** Exercise input follows **

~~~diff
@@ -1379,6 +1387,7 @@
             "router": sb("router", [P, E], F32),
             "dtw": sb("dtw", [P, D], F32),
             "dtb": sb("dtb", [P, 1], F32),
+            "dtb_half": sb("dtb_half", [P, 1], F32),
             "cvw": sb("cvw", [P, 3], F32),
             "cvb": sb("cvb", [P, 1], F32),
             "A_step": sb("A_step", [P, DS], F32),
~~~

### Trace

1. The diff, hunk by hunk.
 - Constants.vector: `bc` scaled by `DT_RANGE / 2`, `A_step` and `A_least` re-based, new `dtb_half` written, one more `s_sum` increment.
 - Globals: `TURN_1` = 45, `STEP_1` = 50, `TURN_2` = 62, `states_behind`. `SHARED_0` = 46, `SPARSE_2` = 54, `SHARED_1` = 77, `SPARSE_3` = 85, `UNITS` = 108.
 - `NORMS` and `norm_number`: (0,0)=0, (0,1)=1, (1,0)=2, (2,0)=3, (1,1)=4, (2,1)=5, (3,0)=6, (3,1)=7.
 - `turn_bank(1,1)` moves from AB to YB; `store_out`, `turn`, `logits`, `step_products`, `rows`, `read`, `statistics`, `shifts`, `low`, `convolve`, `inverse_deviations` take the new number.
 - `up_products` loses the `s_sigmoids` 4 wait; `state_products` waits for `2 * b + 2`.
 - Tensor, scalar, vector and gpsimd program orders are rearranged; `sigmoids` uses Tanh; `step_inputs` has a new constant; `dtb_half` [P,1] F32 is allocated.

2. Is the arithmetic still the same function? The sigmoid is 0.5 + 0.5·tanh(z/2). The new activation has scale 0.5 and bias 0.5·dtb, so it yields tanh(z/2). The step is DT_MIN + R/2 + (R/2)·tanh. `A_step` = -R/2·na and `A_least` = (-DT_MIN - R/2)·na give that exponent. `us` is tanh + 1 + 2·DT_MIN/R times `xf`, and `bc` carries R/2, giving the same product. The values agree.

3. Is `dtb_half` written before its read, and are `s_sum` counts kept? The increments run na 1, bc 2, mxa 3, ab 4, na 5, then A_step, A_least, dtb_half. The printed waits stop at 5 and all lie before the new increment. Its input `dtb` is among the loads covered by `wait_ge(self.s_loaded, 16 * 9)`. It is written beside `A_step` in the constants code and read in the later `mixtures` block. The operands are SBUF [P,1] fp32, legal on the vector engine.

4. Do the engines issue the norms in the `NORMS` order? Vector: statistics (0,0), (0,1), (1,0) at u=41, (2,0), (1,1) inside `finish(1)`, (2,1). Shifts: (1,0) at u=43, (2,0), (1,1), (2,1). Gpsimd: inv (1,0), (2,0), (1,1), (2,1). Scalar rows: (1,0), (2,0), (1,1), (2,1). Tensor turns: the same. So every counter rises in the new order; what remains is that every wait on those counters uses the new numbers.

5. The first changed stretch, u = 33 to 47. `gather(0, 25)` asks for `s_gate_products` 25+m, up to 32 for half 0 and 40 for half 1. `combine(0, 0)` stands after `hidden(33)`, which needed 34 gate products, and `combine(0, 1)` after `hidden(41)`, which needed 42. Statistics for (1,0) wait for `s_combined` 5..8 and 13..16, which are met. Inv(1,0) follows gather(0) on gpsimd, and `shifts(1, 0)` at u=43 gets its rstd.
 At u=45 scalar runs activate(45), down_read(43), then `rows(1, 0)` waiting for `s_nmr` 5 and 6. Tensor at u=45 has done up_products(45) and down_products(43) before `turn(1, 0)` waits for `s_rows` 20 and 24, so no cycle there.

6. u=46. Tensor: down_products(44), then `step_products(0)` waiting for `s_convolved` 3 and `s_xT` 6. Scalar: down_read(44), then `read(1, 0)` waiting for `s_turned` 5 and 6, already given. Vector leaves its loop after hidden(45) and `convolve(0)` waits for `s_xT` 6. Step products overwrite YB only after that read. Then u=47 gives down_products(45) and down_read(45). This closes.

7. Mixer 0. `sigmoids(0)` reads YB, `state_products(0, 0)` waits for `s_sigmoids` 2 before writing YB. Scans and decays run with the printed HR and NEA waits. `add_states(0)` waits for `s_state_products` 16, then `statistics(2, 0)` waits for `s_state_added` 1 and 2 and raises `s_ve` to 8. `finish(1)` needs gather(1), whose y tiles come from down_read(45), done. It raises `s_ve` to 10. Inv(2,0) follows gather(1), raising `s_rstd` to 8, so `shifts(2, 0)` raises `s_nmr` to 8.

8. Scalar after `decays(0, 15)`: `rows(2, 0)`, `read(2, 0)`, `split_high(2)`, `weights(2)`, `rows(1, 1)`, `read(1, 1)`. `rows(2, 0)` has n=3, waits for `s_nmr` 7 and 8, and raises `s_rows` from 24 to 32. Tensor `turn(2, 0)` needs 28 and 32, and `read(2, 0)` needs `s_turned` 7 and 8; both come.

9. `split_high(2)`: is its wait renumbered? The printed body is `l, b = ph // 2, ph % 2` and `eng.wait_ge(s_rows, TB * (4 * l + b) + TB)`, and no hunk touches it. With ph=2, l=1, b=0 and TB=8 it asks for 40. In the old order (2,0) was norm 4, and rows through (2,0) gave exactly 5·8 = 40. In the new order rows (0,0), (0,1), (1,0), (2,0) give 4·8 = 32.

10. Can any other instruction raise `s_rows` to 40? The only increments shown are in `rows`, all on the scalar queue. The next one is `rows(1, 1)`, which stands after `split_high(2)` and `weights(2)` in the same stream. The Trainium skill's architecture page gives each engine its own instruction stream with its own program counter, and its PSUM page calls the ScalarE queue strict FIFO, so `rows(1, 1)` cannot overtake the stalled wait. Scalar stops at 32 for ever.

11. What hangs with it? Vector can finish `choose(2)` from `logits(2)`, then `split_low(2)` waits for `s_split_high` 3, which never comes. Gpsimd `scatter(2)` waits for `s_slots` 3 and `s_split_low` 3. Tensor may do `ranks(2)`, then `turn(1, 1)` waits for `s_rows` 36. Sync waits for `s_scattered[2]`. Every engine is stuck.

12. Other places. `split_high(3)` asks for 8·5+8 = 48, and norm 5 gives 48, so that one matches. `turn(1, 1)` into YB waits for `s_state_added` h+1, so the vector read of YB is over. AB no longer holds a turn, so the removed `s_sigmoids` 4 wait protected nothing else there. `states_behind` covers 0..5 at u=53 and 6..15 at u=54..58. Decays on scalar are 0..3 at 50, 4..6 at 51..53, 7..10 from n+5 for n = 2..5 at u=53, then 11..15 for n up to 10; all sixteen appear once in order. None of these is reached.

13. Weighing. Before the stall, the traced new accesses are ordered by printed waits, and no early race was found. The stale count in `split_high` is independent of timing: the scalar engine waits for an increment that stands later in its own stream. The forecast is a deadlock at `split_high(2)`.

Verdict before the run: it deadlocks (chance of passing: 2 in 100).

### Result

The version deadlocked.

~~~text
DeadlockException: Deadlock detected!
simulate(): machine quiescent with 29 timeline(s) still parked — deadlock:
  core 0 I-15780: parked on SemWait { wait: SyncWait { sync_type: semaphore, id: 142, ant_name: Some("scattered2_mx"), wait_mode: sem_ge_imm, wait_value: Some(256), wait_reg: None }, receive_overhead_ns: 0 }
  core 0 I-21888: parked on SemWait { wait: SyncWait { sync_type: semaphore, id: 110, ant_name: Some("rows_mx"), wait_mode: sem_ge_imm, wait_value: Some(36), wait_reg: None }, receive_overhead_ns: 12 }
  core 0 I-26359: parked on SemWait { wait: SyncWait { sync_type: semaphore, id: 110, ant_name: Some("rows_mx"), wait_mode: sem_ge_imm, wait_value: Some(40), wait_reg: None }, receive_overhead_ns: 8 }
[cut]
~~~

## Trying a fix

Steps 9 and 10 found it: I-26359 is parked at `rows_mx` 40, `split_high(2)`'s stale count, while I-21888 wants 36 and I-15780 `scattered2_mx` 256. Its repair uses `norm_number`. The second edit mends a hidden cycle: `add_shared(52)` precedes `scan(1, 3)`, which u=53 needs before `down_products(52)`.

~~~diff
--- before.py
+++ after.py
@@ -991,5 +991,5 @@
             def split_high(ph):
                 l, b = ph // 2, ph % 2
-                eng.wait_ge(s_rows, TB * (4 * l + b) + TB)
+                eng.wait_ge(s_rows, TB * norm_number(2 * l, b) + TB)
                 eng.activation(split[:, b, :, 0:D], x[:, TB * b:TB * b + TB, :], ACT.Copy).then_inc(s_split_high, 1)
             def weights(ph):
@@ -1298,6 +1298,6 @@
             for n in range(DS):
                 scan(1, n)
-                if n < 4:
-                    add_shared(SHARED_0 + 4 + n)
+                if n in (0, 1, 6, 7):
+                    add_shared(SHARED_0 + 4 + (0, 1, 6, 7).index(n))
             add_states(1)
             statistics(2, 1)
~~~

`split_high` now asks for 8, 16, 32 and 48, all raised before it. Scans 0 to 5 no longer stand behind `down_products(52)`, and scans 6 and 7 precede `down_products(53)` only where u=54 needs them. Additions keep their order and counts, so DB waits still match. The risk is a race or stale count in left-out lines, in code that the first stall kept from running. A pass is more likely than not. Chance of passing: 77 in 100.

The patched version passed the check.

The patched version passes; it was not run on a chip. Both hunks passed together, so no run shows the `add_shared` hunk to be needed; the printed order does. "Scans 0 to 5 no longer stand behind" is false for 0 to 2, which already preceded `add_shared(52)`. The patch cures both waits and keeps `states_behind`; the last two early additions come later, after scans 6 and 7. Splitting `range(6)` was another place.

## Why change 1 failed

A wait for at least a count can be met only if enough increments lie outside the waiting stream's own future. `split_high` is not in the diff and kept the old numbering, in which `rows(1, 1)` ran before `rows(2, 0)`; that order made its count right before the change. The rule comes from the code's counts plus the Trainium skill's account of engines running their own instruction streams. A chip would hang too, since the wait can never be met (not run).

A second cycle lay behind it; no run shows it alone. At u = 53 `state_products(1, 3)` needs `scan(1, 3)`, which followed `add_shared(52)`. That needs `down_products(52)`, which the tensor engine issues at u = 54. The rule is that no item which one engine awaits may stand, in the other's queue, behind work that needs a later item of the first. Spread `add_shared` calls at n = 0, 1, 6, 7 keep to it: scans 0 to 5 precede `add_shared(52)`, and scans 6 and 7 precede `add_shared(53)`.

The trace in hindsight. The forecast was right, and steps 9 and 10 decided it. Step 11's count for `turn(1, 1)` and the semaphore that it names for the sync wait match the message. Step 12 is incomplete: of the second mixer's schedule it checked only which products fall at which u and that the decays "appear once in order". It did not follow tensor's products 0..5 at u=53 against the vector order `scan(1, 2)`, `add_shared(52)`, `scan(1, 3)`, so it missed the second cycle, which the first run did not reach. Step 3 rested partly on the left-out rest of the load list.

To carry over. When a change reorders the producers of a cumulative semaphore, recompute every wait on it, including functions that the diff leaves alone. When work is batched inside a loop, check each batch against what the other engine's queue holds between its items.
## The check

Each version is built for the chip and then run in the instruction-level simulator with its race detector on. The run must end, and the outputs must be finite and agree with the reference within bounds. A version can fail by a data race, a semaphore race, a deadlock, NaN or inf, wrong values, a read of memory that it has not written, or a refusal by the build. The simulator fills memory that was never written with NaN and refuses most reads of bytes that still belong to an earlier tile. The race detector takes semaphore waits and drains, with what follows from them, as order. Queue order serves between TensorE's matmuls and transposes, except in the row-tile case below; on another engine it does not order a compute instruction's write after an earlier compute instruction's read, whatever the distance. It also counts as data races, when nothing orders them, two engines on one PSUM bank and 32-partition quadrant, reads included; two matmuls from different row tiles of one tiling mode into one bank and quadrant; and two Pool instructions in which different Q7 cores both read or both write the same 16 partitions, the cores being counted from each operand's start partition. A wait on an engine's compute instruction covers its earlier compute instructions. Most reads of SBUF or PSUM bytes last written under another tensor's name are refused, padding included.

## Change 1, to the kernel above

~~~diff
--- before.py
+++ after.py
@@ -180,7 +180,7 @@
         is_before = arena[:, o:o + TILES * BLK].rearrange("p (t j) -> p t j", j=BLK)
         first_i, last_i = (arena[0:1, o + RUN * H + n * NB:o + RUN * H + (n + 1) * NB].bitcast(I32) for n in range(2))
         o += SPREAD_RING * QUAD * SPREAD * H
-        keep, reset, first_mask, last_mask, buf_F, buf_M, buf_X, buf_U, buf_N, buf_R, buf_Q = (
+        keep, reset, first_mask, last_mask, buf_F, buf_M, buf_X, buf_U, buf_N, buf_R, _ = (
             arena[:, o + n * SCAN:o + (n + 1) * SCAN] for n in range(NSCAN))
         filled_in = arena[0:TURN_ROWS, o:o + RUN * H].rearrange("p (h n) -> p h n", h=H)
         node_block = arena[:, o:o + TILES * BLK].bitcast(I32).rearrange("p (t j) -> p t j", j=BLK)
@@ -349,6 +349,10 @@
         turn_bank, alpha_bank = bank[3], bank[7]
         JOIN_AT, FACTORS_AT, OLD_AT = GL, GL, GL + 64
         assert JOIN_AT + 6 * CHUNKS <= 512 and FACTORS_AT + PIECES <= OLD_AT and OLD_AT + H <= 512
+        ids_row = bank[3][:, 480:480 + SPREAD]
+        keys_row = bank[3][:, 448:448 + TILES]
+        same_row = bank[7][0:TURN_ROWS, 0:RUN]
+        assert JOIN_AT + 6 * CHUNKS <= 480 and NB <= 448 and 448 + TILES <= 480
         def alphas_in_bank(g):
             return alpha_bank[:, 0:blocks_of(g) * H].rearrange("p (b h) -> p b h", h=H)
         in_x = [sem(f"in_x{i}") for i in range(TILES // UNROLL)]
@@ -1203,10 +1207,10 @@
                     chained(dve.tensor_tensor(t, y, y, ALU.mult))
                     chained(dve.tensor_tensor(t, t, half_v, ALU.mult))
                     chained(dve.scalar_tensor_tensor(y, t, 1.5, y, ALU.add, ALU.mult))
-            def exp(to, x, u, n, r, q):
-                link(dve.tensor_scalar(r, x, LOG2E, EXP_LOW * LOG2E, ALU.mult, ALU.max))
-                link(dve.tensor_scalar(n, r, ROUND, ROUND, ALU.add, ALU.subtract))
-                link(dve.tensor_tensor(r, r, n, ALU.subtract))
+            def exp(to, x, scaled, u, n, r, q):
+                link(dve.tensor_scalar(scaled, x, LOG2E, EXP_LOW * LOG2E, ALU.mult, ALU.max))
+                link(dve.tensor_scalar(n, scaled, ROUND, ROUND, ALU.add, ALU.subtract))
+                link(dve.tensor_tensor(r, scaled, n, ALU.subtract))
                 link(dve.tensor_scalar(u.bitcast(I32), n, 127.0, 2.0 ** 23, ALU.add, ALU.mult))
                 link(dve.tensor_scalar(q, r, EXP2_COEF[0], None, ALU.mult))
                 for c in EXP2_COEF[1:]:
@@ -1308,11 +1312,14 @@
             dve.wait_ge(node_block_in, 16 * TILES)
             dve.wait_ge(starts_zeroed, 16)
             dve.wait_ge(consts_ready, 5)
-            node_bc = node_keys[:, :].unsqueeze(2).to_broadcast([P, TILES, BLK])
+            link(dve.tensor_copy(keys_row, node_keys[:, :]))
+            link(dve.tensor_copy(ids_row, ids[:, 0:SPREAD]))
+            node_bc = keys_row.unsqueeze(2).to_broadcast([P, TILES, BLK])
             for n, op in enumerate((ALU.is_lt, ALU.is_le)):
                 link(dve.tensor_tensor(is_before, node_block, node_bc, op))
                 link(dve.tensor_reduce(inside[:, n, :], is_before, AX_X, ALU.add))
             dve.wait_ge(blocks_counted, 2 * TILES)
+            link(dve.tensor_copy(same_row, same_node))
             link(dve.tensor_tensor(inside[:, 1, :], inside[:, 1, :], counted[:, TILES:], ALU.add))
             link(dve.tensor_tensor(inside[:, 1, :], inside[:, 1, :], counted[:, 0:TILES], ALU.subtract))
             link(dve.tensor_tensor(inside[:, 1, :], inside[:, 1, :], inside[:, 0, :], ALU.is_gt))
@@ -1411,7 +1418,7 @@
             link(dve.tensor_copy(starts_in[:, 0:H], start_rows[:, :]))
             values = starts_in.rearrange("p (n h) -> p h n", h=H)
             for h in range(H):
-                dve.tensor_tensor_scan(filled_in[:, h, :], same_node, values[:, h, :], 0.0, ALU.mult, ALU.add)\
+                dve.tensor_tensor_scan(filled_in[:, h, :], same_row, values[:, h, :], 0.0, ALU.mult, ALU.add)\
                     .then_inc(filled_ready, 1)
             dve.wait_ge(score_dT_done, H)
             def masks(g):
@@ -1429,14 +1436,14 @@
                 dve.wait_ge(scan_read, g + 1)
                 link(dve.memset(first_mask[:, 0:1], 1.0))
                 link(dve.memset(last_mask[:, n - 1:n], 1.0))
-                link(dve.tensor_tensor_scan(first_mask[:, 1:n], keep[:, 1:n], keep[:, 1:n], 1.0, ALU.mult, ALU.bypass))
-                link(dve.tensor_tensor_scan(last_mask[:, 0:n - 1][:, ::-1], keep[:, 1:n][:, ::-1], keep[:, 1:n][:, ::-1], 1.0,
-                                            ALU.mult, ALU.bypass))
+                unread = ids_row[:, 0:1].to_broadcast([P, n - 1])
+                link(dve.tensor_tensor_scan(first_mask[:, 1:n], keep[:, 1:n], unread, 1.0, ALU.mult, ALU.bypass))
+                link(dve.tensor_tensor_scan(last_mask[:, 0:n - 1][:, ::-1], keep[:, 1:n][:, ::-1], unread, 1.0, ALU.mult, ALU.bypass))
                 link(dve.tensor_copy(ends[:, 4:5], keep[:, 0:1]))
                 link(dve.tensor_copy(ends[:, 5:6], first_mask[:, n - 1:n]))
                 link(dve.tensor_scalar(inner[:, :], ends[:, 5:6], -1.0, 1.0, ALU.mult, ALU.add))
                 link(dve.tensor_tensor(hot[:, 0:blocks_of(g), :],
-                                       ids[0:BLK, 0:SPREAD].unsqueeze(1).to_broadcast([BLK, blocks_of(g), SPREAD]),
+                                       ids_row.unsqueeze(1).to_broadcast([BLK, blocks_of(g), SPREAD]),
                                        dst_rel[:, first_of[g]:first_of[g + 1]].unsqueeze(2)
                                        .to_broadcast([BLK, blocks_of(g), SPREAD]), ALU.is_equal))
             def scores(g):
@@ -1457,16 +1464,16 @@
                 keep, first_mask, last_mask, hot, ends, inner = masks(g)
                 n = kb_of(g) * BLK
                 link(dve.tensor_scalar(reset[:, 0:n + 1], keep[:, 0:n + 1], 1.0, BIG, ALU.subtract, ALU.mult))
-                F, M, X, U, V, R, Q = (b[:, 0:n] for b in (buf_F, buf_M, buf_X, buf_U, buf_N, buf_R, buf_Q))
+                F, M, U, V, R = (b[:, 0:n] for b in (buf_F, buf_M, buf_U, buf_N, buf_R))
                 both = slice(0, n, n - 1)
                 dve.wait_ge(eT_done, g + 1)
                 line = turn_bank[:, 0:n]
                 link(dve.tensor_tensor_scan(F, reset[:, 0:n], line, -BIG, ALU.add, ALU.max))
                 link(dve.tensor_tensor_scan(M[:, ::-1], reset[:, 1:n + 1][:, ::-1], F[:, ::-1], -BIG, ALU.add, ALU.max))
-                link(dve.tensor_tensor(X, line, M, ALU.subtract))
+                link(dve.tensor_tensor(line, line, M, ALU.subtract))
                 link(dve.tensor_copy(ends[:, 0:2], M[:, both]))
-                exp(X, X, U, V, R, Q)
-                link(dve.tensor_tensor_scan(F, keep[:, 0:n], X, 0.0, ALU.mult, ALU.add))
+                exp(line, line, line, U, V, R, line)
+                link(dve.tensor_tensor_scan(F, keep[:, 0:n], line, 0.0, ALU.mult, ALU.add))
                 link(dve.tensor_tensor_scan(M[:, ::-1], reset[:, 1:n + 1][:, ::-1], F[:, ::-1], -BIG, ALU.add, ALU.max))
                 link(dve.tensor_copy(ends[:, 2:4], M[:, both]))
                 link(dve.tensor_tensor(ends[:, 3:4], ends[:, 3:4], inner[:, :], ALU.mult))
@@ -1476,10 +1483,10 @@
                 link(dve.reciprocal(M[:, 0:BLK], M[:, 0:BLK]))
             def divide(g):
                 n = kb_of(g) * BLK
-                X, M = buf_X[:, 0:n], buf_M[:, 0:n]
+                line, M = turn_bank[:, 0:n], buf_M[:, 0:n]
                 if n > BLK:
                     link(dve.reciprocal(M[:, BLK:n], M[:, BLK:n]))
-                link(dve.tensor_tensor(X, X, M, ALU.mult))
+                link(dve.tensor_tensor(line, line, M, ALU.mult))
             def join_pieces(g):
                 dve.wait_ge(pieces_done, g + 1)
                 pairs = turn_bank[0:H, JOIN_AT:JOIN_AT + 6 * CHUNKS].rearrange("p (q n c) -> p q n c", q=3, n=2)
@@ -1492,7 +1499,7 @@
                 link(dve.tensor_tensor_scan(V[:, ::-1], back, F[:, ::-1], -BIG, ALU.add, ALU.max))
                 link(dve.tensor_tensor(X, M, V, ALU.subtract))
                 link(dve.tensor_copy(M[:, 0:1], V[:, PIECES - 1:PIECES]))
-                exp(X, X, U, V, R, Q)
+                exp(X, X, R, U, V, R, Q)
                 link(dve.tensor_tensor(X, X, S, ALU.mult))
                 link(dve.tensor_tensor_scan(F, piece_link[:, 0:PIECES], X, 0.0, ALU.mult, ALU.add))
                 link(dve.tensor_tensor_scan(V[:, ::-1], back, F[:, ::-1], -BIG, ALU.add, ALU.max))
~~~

** End of Exercise input **

● Work task
Exact duplication is required for the lines above, from the line that contains "the vector engine." to the line that contains "4. Do the engines", inclusive; omit all others.

● Written answer
3. Is `dtb_half` written before its read, and are `s_sum` counts kept? The increments run na 1, bc 2, mxa 3, ab 4, na 5, then A_step, A_least, dtb_half. The printed waits stop at 5 and all lie before the new increment. Its input `dtb` is among the loads covered by `wait_ge(self.s_loaded, 16 * 9)`. It is written beside `A_step` in the constants code and read in the later `mixtures` block. The operands are SBUF [P,1] fp32, legal on the vector engine.

4. Do the engines issue the norms in the `NORMS` order? Vector: statistics (0,0), (0,1), (1,0) at u=41, (2,0), (1,1) inside `finish(1)`, (2,1). Shifts: (1,0) at u=43, (2,0), (1,1), (2,1). Gpsimd: inv (1,0), (2,0), (1,1), (2,1). Scalar rows: (1,0), (2,0), (1,1), (2,1). Tensor turns: the same. So every counter rises in the new order; what remains is that every wait on those counters uses the new numbers.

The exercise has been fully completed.